(Extracted records begins)

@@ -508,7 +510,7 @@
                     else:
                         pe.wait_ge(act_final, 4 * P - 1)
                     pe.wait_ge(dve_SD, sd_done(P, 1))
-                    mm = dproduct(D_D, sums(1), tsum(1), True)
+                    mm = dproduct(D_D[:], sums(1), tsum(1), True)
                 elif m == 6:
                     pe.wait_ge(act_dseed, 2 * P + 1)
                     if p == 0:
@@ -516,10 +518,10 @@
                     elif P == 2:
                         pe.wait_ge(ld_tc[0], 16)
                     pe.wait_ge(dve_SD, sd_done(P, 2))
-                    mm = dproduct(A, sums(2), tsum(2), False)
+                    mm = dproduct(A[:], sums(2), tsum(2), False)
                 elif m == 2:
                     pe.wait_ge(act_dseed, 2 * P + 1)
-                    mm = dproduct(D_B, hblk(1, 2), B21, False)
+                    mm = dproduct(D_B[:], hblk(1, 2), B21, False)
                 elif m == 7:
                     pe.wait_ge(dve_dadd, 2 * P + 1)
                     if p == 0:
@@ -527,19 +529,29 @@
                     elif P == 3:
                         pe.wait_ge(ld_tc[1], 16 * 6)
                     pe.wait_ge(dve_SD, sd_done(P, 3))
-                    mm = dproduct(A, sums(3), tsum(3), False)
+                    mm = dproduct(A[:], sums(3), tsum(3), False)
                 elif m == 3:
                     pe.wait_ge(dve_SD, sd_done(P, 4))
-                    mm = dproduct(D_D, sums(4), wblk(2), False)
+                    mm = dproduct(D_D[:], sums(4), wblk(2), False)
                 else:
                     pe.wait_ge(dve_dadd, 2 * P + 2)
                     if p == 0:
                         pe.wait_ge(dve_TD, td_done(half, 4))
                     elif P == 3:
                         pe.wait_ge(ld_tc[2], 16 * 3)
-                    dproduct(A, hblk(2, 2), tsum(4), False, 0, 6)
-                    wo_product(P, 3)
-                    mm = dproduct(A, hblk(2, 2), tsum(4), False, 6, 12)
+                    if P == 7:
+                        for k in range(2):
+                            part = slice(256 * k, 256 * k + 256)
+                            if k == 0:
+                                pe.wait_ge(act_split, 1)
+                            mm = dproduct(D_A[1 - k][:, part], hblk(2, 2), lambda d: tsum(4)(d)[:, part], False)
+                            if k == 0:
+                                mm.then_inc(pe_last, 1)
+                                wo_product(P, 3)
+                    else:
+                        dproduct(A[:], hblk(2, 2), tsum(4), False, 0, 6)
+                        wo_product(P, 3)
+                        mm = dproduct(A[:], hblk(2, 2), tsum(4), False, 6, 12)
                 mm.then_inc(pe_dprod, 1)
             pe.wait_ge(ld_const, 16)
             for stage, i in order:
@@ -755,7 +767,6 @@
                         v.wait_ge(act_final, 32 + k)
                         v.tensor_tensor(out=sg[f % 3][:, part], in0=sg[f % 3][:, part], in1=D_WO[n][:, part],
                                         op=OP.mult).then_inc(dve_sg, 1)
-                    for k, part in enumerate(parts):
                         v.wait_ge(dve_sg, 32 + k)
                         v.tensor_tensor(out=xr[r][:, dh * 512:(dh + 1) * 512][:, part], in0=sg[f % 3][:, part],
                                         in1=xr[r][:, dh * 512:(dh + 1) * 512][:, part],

(Extracted records ends)

What is needed:
Every entry, from first to last, is to be reproduced exactly.

Your solution:
@@ -508,7 +510,7 @@
                     else:
                         pe.wait_ge(act_final, 4 * P - 1)
                     pe.wait_ge(dve_SD, sd_done(P, 1))
-                    mm = dproduct(D_D, sums(1), tsum(1), True)
+                    mm = dproduct(D_D[:], sums(1), tsum(1), True)
                 elif m == 6:
                     pe.wait_ge(act_dseed, 2 * P + 1)
                     if p == 0:
@@ -516,10 +518,10 @@
                     elif P == 2:
                         pe.wait_ge(ld_tc[0], 16)
                     pe.wait_ge(dve_SD, sd_done(P, 2))
-                    mm = dproduct(A, sums(2), tsum(2), False)
+                    mm = dproduct(A[:], sums(2), tsum(2), False)
                 elif m == 2:
                     pe.wait_ge(act_dseed, 2 * P + 1)
-                    mm = dproduct(D_B, hblk(1, 2), B21, False)
+                    mm = dproduct(D_B[:], hblk(1, 2), B21, False)
                 elif m == 7:
                     pe.wait_ge(dve_dadd, 2 * P + 1)
                     if p == 0:
@@ -527,19 +529,29 @@
                     elif P == 3:
                         pe.wait_ge(ld_tc[1], 16 * 6)
                     pe.wait_ge(dve_SD, sd_done(P, 3))
-                    mm = dproduct(A, sums(3), tsum(3), False)
+                    mm = dproduct(A[:], sums(3), tsum(3), False)
                 elif m == 3:
                     pe.wait_ge(dve_SD, sd_done(P, 4))
-                    mm = dproduct(D_D, sums(4), wblk(2), False)
+                    mm = dproduct(D_D[:], sums(4), wblk(2), False)
                 else:
                     pe.wait_ge(dve_dadd, 2 * P + 2)
                     if p == 0:
                         pe.wait_ge(dve_TD, td_done(half, 4))
                     elif P == 3:
                         pe.wait_ge(ld_tc[2], 16 * 3)
-                    dproduct(A, hblk(2, 2), tsum(4), False, 0, 6)
-                    wo_product(P, 3)
-                    mm = dproduct(A, hblk(2, 2), tsum(4), False, 6, 12)
+                    if P == 7:
+                        for k in range(2):
+                            part = slice(256 * k, 256 * k + 256)
+                            if k == 0:
+                                pe.wait_ge(act_split, 1)
+                            mm = dproduct(D_A[1 - k][:, part], hblk(2, 2), lambda d: tsum(4)(d)[:, part], False)
+                            if k == 0:
+                                mm.then_inc(pe_last, 1)
+                                wo_product(P, 3)
+                    else:
+                        dproduct(A[:], hblk(2, 2), tsum(4), False, 0, 6)
+                        wo_product(P, 3)
+                        mm = dproduct(A[:], hblk(2, 2), tsum(4), False, 6, 12)
                 mm.then_inc(pe_dprod, 1)
             pe.wait_ge(ld_const, 16)
             for stage, i in order:
@@ -755,7 +767,6 @@
                         v.wait_ge(act_final, 32 + k)
                         v.tensor_tensor(out=sg[f % 3][:, part], in0=sg[f % 3][:, part], in1=D_WO[n][:, part],
                                         op=OP.mult).then_inc(dve_sg, 1)
-                    for k, part in enumerate(parts):
                         v.wait_ge(dve_sg, 32 + k)
                         v.tensor_tensor(out=xr[r][:, dh * 512:(dh + 1) * 512][:, part], in0=sg[f % 3][:, part],
                                         in1=xr[r][:, dh * 512:(dh + 1) * 512][:, part],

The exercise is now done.